> [Assignment]
From the records below, please repeat exactly the line that has "- All 8 columns", the line that has "now runs with", and every line between them, and nothing else.

> [Source records]
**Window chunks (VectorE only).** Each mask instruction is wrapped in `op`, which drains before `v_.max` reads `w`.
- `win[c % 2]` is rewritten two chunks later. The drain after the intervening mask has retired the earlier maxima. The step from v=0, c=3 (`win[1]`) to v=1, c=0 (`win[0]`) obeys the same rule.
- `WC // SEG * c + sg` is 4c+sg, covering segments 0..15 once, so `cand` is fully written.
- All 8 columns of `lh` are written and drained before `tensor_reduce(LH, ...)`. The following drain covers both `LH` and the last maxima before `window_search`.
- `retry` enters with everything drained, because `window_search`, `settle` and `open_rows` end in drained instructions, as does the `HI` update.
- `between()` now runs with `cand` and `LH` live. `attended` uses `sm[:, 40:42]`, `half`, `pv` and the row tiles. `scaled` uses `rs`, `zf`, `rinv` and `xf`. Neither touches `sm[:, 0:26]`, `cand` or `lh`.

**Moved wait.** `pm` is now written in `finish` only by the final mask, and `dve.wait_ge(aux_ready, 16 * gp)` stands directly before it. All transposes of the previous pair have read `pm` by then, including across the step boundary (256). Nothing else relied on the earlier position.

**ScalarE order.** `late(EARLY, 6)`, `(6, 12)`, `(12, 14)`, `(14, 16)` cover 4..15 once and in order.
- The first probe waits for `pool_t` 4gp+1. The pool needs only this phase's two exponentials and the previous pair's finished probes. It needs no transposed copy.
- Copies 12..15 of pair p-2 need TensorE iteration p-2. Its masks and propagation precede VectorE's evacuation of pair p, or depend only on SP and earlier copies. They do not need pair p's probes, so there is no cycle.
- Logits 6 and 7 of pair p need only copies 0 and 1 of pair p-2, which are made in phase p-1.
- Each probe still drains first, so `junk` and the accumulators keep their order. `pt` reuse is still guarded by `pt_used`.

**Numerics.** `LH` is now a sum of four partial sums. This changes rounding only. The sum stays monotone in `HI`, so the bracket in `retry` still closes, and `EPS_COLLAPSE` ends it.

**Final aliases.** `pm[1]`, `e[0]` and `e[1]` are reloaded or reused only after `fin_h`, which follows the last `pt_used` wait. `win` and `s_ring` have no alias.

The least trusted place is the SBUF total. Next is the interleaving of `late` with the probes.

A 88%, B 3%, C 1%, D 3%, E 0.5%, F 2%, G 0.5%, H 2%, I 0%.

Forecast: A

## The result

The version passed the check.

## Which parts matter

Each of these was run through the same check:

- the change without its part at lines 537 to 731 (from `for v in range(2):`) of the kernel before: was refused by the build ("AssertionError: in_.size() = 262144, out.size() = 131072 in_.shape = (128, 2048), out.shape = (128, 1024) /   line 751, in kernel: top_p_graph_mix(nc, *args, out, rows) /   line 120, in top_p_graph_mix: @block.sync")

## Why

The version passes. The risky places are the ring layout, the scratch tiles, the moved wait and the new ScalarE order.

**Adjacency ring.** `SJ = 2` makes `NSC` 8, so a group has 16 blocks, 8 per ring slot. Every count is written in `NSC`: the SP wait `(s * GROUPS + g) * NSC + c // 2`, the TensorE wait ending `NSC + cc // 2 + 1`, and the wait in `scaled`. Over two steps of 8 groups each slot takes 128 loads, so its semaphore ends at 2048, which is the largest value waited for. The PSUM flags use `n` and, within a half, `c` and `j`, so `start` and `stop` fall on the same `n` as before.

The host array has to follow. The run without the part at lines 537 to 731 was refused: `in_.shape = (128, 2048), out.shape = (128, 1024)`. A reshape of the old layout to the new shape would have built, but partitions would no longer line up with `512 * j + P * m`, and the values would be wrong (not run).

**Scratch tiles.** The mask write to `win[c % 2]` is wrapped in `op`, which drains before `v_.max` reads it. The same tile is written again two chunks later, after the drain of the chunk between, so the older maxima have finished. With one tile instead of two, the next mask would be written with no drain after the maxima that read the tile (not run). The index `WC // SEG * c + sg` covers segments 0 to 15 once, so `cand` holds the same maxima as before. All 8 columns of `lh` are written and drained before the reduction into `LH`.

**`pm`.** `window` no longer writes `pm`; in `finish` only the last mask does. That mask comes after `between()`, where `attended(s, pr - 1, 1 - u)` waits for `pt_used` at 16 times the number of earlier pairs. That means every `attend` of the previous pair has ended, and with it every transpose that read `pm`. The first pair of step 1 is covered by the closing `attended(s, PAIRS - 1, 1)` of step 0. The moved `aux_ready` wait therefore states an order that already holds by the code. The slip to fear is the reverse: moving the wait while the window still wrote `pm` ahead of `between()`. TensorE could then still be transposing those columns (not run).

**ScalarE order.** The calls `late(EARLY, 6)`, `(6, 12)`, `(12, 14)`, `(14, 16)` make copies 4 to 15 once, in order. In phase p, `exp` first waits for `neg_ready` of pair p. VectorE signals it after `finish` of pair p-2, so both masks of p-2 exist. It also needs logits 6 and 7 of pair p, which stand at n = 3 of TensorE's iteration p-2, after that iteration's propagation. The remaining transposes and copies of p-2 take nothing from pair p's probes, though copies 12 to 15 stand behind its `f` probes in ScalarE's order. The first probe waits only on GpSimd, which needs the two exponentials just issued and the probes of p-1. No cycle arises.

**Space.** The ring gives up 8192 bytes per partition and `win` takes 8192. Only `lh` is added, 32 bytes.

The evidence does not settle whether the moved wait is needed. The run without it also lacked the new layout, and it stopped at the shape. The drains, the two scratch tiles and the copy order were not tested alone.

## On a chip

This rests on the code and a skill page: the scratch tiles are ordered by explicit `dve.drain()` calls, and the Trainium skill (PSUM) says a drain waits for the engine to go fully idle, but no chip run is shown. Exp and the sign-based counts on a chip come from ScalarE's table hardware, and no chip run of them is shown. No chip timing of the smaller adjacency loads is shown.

* * *

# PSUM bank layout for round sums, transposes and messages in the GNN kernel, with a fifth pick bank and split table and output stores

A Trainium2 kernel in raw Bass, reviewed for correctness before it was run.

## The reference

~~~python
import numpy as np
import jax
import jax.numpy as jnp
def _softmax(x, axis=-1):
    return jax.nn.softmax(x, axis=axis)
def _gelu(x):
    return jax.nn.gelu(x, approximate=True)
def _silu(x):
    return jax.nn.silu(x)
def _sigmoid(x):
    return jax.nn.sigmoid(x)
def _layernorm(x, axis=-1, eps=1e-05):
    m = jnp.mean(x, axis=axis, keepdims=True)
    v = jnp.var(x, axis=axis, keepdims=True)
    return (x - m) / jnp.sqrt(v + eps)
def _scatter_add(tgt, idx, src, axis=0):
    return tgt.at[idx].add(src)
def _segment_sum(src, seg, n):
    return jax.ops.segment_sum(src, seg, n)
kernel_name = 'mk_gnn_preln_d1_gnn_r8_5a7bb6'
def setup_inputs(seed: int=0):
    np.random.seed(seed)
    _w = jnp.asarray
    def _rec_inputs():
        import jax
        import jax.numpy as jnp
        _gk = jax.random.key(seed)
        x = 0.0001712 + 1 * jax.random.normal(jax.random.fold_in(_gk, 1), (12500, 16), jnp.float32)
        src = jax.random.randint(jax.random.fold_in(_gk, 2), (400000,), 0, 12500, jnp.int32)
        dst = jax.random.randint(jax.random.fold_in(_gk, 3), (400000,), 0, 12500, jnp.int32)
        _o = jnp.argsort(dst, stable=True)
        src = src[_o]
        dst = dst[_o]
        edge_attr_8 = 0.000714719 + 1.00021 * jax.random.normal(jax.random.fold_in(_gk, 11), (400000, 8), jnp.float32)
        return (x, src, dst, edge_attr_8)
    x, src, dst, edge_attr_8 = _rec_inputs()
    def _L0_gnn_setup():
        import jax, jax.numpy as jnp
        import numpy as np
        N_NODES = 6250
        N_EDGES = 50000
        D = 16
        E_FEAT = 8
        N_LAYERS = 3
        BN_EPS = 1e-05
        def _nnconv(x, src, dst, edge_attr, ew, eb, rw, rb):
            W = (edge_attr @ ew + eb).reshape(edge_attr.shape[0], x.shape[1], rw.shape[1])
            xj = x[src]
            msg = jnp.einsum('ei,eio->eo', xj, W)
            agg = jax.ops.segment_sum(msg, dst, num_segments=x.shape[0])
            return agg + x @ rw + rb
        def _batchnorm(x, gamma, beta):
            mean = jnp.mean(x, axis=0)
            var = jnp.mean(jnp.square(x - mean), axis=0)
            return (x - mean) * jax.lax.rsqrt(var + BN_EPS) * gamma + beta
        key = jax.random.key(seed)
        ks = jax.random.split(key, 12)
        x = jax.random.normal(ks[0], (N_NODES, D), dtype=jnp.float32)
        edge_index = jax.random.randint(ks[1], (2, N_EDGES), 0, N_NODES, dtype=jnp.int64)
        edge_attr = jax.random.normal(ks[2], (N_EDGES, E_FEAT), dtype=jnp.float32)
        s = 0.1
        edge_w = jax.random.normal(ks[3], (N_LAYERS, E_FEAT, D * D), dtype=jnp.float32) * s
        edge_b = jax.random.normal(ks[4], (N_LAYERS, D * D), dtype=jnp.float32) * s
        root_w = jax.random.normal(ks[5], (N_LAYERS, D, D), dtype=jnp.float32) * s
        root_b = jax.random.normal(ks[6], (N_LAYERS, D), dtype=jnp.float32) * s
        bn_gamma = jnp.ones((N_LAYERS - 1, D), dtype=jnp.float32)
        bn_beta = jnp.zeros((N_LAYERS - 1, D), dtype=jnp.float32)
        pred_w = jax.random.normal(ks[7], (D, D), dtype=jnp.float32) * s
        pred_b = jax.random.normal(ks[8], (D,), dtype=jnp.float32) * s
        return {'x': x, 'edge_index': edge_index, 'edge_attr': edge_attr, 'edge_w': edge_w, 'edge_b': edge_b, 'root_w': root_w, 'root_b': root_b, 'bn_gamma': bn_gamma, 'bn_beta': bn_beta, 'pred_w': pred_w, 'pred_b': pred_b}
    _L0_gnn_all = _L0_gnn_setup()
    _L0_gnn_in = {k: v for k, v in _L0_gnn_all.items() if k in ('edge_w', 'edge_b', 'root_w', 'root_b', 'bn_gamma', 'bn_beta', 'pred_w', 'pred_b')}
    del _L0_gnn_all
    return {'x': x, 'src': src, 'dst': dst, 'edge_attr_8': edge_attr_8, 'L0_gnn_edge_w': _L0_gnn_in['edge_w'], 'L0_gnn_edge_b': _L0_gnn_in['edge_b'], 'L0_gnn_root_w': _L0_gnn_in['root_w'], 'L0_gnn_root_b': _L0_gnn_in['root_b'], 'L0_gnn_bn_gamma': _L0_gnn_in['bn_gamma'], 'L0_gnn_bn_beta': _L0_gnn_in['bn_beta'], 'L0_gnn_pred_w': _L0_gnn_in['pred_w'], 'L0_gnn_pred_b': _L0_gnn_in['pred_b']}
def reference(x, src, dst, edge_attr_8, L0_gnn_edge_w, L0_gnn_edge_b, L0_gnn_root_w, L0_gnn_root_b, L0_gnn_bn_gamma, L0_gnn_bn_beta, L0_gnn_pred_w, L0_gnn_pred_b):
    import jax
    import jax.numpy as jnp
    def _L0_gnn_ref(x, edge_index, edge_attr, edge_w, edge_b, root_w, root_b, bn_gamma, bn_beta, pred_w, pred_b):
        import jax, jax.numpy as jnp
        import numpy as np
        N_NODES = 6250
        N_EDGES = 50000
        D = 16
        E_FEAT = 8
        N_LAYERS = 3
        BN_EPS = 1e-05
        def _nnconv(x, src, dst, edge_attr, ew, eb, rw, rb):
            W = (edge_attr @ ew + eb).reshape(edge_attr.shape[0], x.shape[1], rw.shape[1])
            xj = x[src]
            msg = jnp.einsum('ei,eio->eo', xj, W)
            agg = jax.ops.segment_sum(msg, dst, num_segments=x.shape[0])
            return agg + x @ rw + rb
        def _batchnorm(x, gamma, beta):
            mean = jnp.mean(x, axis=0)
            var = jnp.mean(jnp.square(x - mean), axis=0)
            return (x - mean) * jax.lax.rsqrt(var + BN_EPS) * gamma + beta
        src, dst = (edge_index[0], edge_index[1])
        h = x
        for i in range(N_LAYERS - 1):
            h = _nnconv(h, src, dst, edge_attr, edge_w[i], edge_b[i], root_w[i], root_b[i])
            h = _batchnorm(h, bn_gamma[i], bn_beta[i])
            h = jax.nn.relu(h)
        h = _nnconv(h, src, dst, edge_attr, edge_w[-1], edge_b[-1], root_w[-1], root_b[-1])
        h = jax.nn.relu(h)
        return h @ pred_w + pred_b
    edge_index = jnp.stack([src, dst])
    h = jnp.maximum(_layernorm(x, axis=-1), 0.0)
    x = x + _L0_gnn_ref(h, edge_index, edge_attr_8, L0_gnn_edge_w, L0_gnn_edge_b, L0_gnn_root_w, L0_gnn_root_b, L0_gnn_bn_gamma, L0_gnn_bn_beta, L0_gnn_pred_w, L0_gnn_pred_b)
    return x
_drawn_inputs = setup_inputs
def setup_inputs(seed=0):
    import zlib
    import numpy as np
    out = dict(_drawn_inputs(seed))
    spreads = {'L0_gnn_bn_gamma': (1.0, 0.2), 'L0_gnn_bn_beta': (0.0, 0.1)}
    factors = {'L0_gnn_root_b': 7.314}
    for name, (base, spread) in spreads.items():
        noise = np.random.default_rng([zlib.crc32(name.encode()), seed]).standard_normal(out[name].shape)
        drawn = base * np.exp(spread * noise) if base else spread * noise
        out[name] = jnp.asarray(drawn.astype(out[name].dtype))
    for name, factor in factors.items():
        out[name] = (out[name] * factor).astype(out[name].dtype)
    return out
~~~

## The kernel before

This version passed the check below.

> [Completed task]
- All 8 columns of `lh` are written and drained before `tensor_reduce(LH, ...)`. The following drain covers both `LH` and the last maxima before `window_search`.
- `retry` enters with everything drained, because `window_search`, `settle` and `open_rows` end in drained instructions, as does the `HI` update.
- `between()` now runs with `cand` and `LH` live. `attended` uses `sm[:, 40:42]`, `half`, `pv` and the row tiles. `scaled` uses `rs`, `zf`, `rinv` and `xf`. Neither touches `sm[:, 0:26]`, `cand` or `lh`.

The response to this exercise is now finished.